Data supplied:

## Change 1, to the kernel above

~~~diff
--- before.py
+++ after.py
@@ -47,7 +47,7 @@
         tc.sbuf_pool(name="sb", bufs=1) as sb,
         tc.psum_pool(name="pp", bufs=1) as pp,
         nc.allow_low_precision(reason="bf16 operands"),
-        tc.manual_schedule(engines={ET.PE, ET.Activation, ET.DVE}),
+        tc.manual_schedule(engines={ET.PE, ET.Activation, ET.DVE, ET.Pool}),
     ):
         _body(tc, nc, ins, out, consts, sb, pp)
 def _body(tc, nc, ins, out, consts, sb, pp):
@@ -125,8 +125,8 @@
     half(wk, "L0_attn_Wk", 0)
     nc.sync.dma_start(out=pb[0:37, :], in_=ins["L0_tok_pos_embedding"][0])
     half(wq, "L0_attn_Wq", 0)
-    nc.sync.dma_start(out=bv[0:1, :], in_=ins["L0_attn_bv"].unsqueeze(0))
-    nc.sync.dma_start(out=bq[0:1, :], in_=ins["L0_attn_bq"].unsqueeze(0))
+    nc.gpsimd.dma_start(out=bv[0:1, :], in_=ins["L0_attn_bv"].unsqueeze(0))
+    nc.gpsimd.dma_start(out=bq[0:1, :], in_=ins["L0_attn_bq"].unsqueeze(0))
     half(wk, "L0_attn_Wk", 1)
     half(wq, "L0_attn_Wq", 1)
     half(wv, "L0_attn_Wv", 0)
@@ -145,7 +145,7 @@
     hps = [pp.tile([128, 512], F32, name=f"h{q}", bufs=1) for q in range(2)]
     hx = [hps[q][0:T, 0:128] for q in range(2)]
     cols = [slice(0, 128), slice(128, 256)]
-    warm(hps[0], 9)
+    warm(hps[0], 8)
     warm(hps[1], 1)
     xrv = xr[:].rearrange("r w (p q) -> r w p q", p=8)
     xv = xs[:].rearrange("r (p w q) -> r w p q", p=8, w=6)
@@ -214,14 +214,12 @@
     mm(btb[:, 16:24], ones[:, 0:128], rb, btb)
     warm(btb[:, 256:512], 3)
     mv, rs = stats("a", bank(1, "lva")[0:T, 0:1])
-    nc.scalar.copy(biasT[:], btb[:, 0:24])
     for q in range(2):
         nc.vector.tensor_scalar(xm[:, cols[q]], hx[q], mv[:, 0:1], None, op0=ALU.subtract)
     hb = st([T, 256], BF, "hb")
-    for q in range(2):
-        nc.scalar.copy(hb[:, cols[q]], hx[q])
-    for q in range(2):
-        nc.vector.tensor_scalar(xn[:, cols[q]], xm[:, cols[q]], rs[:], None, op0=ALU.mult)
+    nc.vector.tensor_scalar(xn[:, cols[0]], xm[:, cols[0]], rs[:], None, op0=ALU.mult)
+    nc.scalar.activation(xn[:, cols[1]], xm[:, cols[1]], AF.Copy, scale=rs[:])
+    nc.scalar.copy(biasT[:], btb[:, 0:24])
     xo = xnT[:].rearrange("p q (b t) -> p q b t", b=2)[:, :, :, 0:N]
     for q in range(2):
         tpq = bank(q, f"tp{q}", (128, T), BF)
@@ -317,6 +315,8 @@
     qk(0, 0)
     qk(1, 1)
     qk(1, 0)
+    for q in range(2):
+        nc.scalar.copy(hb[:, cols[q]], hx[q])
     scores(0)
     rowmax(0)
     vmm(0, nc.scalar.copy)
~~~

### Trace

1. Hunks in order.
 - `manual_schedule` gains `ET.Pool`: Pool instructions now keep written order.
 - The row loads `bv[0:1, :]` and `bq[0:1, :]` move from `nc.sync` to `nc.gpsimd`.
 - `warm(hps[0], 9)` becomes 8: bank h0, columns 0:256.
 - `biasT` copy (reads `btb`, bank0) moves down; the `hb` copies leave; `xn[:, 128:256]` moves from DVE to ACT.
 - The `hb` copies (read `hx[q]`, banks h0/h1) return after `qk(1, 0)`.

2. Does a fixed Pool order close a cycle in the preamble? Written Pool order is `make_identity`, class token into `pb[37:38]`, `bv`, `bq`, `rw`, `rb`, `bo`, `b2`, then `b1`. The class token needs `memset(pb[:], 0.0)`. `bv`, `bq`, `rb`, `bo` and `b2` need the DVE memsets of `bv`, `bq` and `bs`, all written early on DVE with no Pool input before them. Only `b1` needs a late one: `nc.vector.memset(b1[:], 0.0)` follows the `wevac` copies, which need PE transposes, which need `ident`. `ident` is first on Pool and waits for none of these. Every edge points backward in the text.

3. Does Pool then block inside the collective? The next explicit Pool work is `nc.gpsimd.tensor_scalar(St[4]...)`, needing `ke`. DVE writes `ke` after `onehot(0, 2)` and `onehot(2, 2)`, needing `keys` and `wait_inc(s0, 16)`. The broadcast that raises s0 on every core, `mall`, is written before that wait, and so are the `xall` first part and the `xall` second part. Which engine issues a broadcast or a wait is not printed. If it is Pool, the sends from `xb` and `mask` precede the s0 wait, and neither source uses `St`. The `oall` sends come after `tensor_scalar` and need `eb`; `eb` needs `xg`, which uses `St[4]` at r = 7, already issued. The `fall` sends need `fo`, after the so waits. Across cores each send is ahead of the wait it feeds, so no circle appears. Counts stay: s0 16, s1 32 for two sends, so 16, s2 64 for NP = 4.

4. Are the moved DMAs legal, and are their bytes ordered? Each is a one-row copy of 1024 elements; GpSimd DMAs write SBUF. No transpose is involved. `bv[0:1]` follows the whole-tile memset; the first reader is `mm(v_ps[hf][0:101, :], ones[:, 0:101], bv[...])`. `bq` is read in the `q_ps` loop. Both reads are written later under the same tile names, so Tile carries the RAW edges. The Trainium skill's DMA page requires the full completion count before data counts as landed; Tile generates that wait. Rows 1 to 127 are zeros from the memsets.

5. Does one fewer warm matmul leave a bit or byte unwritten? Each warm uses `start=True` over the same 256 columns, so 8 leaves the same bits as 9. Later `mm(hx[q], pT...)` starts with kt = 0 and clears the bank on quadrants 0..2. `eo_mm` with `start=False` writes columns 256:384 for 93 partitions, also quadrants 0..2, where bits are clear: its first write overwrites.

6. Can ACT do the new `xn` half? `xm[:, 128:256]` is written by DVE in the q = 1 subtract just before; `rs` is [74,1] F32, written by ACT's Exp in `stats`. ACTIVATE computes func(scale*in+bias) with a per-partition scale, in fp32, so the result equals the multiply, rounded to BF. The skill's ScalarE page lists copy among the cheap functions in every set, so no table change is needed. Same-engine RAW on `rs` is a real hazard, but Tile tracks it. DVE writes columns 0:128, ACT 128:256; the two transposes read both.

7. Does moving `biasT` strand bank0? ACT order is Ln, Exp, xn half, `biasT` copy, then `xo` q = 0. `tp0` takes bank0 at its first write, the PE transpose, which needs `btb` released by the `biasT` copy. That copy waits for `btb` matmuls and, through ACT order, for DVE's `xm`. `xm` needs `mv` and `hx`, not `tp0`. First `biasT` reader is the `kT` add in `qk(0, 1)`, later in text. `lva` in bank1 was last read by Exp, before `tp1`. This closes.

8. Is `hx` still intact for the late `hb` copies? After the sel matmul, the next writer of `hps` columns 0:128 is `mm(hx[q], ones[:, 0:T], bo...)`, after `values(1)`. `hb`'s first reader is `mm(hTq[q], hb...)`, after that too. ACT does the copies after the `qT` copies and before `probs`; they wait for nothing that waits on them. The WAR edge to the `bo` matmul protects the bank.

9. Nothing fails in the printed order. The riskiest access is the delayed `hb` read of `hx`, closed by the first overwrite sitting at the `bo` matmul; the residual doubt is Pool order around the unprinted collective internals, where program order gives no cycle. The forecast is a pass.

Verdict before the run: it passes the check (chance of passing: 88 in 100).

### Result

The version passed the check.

Assigned task:
Would you please return all lines from the listing above that contain "bufs"?

Written answer:
         tc.sbuf_pool(name="sb", bufs=1) as sb,
         tc.psum_pool(name="pp", bufs=1) as pp,
     hps = [pp.tile([128, 512], F32, name=f"h{q}", bufs=1) for q in range(2)]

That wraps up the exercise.